Прямо над нашими воротами стоит зарница, а мимо ворот проходят люди и время. Как оно идет — это больше всего видно по нашим ясеням, по тому, что они держат на себе — или весеннюю росу, или зеленые шумы, или осеннюю грусть, или зимние платки. Иногда, когда я сплю, время приходит и ко мне, постоит-постоит у изголовья и слегка потянет за вихор малого, чтобы он поднимался вверх. Так я и расту!
Это тоже говорит моя мама. А что время бывает добрым и нехорошим — знаю сам…
Сегодня оно веселило родителей и печалило меня. Серебро дядьки Якова не принесло мне радости, потому что отец и мама решили, что теперь, если найдется покупатель на Обменную, можно будет купить коровенку.
— Так вы хотите продать Обменную?! — аж вскрикнул я, услышав такое.
— А что же должны делать?
— Не продавайте ее, — задрожал мой голос, а в доме стадо совсем тихо.

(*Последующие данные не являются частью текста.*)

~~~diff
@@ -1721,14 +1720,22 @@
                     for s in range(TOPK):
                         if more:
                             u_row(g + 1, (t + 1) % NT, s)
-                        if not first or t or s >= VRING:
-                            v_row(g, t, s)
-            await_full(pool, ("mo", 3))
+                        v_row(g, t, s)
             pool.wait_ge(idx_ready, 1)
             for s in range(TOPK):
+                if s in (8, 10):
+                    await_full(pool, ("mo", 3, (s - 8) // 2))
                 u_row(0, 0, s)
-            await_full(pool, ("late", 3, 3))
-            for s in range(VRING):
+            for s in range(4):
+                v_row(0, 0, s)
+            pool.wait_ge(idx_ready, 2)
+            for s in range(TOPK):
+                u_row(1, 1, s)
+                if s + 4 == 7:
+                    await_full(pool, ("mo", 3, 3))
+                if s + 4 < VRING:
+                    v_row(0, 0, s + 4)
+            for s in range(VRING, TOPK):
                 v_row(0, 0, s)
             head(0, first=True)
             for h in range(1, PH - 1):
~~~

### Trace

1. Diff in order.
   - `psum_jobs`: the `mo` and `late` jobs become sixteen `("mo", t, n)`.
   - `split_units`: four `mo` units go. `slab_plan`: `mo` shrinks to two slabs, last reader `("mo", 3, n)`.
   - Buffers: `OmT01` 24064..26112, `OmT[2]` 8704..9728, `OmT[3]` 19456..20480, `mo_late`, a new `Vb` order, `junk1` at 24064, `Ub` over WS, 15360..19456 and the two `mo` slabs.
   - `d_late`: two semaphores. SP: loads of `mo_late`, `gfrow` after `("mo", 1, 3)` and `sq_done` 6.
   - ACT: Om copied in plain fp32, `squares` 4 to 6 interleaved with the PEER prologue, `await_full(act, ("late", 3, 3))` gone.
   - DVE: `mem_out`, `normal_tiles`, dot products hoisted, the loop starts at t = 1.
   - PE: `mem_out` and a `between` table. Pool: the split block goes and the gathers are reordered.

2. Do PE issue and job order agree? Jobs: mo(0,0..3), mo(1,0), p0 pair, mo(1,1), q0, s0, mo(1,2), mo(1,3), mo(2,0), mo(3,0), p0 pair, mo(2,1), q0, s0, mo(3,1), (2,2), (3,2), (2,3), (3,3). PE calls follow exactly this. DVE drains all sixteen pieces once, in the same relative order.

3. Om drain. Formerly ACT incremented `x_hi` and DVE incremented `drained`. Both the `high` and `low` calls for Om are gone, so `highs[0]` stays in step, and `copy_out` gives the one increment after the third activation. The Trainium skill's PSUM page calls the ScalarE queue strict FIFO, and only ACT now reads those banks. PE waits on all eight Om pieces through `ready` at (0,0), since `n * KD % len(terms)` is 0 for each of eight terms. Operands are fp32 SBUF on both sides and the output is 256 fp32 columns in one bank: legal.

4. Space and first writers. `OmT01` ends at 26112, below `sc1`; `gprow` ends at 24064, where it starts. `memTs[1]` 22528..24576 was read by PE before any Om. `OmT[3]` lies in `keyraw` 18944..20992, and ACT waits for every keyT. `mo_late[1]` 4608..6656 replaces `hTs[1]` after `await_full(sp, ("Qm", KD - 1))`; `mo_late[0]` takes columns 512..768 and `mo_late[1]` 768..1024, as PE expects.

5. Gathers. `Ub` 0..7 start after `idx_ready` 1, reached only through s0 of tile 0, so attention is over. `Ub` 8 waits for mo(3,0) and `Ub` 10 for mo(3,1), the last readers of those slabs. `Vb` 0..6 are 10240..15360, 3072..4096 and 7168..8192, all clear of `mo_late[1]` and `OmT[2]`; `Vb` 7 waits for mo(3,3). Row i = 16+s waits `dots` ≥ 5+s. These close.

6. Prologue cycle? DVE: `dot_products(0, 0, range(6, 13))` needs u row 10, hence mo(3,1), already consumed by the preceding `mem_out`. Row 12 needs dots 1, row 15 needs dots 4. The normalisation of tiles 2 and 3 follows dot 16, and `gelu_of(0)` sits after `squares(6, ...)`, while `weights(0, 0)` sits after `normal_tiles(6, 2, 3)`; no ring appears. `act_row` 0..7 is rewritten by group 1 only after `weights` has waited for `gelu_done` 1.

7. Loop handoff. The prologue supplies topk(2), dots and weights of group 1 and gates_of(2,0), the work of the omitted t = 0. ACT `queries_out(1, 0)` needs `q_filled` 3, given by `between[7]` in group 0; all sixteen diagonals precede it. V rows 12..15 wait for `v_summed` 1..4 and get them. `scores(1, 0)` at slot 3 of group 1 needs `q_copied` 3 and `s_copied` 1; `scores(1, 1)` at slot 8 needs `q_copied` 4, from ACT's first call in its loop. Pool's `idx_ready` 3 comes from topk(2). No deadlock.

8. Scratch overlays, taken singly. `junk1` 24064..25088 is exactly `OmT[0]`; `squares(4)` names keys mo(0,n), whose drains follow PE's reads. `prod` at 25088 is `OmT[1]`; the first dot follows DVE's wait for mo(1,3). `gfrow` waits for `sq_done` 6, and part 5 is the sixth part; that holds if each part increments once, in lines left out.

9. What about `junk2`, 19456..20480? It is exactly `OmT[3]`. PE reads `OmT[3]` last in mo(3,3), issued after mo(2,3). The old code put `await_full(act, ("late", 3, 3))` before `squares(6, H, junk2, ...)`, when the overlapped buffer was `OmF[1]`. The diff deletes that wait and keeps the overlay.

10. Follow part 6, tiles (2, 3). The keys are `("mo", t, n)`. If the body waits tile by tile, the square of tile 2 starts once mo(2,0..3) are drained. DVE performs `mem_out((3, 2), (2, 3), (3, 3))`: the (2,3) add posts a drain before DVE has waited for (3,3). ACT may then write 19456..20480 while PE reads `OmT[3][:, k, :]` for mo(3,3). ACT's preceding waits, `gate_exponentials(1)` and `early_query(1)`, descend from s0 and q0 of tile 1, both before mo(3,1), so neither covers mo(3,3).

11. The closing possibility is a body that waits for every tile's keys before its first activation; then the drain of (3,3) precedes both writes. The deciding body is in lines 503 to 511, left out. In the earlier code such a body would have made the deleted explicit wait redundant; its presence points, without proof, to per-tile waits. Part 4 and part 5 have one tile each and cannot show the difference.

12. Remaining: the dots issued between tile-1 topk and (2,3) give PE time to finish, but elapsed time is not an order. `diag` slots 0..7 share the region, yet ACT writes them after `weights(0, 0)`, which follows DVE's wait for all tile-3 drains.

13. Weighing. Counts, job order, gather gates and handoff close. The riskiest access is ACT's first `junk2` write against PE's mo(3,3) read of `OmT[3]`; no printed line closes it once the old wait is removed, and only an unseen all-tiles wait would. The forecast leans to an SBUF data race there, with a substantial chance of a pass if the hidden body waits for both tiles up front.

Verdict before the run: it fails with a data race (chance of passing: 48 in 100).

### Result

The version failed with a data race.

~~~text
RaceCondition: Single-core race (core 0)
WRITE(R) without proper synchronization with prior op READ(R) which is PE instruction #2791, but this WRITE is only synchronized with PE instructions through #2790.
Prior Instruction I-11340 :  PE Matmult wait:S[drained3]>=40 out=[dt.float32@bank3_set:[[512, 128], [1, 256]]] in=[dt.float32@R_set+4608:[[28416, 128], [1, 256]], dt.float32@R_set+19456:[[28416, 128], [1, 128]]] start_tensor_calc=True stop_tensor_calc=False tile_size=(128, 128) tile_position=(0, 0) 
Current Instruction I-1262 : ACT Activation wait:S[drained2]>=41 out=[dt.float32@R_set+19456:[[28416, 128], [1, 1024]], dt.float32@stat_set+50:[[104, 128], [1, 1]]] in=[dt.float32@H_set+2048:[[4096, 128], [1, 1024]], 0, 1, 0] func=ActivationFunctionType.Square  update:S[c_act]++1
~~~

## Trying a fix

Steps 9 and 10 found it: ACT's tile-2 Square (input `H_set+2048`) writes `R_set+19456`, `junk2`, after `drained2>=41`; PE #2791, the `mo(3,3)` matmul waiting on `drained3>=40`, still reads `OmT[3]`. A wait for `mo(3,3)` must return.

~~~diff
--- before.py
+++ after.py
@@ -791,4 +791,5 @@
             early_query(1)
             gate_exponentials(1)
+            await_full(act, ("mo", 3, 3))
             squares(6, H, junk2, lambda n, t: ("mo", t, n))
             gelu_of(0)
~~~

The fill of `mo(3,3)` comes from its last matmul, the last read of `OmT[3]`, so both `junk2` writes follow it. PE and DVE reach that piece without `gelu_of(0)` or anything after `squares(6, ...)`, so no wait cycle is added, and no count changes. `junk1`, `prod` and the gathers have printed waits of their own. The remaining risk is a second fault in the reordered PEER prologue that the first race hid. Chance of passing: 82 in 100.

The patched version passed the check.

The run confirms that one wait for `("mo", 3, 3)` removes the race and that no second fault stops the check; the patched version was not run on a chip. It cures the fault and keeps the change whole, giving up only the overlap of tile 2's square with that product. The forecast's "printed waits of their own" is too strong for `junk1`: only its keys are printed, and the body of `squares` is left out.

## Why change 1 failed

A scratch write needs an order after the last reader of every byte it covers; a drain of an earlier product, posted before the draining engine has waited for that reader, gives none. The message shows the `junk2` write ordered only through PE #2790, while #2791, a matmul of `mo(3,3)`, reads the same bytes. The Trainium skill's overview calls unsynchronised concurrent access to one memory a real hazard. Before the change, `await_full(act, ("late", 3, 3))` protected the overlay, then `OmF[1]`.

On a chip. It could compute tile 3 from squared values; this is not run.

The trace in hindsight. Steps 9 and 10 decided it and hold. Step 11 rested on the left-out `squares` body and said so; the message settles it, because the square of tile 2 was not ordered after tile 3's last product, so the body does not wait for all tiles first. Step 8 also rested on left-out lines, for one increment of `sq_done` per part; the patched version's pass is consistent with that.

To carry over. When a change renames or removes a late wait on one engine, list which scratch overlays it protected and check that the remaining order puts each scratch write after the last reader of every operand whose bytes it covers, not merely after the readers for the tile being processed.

— Не мы ее продаем, злыдни наши продают, — через какую-то минуту грустно сказал отец. — Вот вынеси ей в последний раз обмешки [47] Обмешки — корм для животных, замешанный на отрубях или дерти.
, да и уже…
— Отец…
— Помолчи, Михайлик, без тебя хлопотно.
И я замолк, но так мне стало тяжело, что и не говорите. Какая ни есть наша Обменная, а жалко ее: сколько тех лесов объездили вместе, сколько было бессонных ночей, разных приключений и несогласий.
Неважно спалось этой ночью, ко мне все время приближались большие темно-синие глаза нашей и уже не нашей лошади, отзывалось ее обеспокоенное ржание. Я несколько раз просыпался, смотрел на луну, что грустила в одиночестве, и снова беспокойно засыпал. На рассвете я напоил Обменную водой с туманцем, который и зимой таится в нашем колодце, и, вздыхая, вывел ее из овина во двор, где на снег розовыми лужами легли мерцания рассветной зарницы. Руками и щеками я прощаюсь с лошадью, и она, видно, услышала мою печаль, прислонилась ко мне мягкой стариковской губой и грустно-грустно заржала.